### Instructions for the task
From the opening line of the records through the line bearing "return (x, adj)", set down every line exactly.

[Stored items from a collection]
[Start of section]

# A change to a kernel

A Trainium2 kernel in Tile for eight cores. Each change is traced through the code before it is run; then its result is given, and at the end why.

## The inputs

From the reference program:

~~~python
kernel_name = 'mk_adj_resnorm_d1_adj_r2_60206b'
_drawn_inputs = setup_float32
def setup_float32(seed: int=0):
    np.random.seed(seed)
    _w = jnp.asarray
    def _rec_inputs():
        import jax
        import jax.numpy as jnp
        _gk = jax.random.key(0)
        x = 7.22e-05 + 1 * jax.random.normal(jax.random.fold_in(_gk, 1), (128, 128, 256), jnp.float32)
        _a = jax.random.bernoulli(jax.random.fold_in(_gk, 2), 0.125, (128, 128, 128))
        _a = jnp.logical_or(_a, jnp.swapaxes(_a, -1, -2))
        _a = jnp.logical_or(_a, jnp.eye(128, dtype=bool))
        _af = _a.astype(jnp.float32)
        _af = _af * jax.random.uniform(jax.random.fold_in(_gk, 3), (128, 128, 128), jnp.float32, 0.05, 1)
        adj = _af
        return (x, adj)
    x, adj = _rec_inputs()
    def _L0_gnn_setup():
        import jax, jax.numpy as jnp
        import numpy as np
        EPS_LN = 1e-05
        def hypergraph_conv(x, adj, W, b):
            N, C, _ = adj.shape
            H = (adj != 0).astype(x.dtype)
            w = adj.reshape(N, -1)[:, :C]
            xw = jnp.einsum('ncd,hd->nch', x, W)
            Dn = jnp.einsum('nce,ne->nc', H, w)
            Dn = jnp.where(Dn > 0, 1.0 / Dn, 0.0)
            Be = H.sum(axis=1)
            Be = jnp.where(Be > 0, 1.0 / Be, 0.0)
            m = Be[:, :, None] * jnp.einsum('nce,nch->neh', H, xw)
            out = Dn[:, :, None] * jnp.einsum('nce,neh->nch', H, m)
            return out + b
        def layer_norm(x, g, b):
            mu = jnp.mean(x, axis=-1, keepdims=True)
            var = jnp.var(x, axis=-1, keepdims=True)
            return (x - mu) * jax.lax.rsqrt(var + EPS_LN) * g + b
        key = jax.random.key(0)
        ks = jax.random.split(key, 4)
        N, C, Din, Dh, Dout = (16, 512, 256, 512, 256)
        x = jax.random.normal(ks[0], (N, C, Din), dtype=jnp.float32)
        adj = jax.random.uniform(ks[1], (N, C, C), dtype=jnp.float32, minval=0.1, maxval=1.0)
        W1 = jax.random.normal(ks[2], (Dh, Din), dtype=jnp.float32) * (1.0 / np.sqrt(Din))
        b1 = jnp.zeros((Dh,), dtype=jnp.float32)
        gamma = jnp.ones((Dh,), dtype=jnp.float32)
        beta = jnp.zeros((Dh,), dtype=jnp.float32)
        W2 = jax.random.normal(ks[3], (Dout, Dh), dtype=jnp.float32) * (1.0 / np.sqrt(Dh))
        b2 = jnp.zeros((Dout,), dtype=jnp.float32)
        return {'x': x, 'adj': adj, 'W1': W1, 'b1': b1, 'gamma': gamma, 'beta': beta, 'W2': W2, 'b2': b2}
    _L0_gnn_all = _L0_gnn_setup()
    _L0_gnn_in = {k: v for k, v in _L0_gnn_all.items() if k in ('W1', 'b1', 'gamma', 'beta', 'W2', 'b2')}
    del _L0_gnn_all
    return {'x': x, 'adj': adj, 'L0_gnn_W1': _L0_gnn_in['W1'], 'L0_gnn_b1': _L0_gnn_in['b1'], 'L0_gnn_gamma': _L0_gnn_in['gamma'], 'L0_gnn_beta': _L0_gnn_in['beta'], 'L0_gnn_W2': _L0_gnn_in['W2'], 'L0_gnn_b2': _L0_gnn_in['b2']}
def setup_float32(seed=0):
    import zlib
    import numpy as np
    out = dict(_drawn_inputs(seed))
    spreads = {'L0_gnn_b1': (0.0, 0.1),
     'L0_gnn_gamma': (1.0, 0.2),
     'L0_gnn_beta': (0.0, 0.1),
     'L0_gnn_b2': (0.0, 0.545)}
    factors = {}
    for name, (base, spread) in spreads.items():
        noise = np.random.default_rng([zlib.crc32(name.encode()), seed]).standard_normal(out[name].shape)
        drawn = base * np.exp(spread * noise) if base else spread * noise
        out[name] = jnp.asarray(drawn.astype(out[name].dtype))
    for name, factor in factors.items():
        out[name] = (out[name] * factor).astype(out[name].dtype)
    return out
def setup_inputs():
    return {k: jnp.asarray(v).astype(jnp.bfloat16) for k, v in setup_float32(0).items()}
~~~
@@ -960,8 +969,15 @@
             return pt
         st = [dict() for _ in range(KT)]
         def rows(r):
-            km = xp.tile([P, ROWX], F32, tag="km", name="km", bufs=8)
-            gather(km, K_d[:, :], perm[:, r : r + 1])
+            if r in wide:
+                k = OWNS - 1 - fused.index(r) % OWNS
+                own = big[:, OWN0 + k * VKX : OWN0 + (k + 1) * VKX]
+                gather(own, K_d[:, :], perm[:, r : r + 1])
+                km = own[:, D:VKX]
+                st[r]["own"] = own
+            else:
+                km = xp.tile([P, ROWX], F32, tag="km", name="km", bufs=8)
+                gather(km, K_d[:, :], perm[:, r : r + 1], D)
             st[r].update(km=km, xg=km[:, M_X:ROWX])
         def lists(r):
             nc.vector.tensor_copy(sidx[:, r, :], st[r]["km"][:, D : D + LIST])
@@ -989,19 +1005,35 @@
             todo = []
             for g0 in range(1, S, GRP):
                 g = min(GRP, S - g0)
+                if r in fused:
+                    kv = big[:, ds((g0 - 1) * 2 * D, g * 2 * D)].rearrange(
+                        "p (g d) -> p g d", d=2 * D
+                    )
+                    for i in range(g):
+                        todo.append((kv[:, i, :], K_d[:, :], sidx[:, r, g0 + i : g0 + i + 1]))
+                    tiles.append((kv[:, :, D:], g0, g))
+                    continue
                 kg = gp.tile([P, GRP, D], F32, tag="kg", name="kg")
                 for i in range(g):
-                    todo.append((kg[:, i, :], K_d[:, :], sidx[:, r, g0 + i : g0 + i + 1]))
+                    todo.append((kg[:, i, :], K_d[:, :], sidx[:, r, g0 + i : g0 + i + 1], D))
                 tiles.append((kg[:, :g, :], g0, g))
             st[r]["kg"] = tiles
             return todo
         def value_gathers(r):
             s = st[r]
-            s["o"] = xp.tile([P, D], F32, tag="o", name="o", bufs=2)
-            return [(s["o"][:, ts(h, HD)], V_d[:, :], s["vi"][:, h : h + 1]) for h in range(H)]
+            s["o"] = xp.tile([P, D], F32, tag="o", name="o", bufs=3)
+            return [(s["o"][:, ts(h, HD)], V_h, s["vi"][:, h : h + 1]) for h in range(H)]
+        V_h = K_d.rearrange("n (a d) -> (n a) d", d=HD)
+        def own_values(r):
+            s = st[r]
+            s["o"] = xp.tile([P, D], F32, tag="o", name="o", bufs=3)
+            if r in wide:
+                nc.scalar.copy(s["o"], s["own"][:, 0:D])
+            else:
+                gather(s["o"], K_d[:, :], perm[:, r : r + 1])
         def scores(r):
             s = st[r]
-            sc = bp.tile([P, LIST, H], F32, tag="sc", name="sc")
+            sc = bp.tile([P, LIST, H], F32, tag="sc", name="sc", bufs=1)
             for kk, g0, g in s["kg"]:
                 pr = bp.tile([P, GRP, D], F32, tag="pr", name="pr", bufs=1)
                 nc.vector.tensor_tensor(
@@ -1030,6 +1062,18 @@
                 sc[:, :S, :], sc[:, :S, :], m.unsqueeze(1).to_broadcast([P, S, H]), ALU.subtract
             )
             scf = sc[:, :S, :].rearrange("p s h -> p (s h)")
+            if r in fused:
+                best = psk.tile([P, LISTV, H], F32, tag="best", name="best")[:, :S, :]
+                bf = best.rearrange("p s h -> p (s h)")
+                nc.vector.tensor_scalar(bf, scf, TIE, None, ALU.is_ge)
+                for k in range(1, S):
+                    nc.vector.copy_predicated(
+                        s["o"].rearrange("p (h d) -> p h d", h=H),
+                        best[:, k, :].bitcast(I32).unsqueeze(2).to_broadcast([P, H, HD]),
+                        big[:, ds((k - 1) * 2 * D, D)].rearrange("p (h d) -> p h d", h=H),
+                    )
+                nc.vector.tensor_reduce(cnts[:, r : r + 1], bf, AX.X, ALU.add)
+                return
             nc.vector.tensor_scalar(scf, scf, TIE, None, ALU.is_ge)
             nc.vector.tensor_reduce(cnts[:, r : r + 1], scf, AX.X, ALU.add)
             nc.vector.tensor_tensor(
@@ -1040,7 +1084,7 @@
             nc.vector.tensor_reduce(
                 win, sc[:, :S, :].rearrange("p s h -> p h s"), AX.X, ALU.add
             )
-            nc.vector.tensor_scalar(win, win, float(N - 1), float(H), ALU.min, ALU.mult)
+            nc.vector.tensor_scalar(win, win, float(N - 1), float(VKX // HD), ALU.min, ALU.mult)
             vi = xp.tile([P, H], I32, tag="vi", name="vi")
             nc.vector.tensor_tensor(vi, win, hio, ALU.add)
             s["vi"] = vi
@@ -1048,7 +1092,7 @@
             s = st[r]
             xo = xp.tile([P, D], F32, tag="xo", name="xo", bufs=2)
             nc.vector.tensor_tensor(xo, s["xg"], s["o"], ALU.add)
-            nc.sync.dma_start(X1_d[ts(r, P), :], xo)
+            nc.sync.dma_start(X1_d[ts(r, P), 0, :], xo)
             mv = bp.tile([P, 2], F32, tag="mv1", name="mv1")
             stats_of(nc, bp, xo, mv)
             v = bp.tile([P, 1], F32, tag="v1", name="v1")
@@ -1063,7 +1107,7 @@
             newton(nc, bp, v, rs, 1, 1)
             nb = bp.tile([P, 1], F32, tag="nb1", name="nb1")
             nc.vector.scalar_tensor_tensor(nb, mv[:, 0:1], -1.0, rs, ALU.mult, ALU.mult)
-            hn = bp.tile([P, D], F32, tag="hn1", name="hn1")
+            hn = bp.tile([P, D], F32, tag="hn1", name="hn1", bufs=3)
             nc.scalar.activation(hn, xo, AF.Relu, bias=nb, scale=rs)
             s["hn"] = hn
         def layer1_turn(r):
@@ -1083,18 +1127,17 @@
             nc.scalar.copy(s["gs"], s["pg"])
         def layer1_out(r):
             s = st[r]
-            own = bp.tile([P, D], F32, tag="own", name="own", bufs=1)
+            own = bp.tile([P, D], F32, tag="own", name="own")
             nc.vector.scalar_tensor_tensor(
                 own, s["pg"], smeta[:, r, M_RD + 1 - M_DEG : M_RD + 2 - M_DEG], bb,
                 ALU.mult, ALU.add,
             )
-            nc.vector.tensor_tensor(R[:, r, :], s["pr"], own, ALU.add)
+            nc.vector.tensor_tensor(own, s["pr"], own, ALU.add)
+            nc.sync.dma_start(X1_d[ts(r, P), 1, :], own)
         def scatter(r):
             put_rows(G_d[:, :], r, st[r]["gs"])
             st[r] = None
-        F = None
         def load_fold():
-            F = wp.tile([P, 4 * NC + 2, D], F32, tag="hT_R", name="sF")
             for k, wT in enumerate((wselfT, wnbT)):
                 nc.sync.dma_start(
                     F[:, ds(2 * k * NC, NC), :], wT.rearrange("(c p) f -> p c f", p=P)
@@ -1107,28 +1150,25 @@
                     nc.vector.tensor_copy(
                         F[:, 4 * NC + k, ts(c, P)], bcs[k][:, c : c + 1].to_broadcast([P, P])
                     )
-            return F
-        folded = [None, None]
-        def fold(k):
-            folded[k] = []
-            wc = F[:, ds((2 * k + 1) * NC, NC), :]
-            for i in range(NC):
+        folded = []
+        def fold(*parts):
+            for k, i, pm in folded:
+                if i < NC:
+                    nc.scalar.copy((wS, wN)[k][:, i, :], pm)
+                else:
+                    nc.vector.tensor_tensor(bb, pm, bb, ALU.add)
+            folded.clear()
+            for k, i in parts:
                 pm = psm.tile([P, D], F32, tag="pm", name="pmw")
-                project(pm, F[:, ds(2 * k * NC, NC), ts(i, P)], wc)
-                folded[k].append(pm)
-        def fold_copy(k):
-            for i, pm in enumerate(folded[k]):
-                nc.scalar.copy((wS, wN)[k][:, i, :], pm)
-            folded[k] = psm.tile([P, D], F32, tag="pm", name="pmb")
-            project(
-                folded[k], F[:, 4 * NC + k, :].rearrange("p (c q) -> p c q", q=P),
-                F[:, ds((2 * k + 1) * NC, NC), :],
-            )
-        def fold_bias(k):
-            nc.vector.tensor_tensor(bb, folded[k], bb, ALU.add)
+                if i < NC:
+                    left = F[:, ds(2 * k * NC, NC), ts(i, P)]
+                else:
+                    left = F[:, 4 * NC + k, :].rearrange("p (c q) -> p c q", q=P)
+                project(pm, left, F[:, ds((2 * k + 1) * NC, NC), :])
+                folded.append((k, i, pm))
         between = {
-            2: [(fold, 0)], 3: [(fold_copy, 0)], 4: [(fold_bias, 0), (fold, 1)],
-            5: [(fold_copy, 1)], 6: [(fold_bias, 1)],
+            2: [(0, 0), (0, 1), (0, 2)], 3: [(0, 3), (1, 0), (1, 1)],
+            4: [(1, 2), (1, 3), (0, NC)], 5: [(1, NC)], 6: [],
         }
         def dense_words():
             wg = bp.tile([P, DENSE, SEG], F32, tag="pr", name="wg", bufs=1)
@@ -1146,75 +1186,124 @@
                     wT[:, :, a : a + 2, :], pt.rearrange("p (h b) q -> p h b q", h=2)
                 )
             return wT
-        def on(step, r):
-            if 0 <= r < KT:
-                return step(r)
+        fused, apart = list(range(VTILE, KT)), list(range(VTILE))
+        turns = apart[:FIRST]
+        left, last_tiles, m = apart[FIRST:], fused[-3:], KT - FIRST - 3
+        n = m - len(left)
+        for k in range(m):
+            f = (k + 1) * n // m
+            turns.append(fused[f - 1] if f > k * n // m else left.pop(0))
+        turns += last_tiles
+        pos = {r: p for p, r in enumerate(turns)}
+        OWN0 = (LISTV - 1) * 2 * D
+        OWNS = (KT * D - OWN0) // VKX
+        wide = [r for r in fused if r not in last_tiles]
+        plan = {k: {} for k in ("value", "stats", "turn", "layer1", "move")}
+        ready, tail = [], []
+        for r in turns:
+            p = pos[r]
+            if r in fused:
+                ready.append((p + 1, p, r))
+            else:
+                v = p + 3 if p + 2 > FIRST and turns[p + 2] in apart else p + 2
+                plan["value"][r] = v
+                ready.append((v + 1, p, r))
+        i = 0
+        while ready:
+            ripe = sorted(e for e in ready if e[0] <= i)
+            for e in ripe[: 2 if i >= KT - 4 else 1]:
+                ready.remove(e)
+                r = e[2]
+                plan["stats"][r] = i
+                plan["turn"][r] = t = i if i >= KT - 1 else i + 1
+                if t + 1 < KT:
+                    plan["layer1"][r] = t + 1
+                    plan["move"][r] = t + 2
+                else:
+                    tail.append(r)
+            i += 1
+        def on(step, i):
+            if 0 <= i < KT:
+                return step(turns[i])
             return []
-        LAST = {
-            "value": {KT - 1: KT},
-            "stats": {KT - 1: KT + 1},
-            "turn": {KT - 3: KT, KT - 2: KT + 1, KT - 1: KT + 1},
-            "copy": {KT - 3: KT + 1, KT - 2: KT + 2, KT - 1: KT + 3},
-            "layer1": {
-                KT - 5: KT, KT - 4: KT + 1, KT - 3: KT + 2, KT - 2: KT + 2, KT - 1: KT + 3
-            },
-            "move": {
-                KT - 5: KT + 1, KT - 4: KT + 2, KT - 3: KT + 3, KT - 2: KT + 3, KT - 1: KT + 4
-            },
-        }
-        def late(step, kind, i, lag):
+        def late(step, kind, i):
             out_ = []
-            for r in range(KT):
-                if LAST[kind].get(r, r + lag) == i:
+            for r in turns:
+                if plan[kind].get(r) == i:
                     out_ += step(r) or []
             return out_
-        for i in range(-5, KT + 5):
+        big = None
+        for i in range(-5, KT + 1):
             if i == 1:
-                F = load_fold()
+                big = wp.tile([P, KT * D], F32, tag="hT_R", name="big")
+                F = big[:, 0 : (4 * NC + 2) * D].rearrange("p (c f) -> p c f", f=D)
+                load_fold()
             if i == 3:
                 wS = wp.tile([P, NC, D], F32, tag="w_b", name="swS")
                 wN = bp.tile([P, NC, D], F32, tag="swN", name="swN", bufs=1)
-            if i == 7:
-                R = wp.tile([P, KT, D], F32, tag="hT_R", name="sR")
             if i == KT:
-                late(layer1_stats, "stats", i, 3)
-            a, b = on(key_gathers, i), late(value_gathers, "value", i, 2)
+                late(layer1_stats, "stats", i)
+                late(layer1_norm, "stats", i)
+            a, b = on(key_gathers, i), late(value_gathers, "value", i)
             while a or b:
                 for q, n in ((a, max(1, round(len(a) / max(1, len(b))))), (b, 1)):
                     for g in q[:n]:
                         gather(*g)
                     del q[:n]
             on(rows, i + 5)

[End of section]

### Answer to the problem
# A change to a kernel

A Trainium2 kernel in Tile for eight cores. Each change is traced through the code before it is run; then its result is given, and at the end why.

## The inputs

From the reference program:

~~~python
kernel_name = 'mk_adj_resnorm_d1_adj_r2_60206b'
_drawn_inputs = setup_float32
def setup_float32(seed: int=0):
    np.random.seed(seed)
    _w = jnp.asarray
    def _rec_inputs():
        import jax
        import jax.numpy as jnp
        _gk = jax.random.key(0)
        x = 7.22e-05 + 1 * jax.random.normal(jax.random.fold_in(_gk, 1), (128, 128, 256), jnp.float32)
        _a = jax.random.bernoulli(jax.random.fold_in(_gk, 2), 0.125, (128, 128, 128))
        _a = jnp.logical_or(_a, jnp.swapaxes(_a, -1, -2))
        _a = jnp.logical_or(_a, jnp.eye(128, dtype=bool))
        _af = _a.astype(jnp.float32)
        _af = _af * jax.random.uniform(jax.random.fold_in(_gk, 3), (128, 128, 128), jnp.float32, 0.05, 1)
        adj = _af
        return (x, adj)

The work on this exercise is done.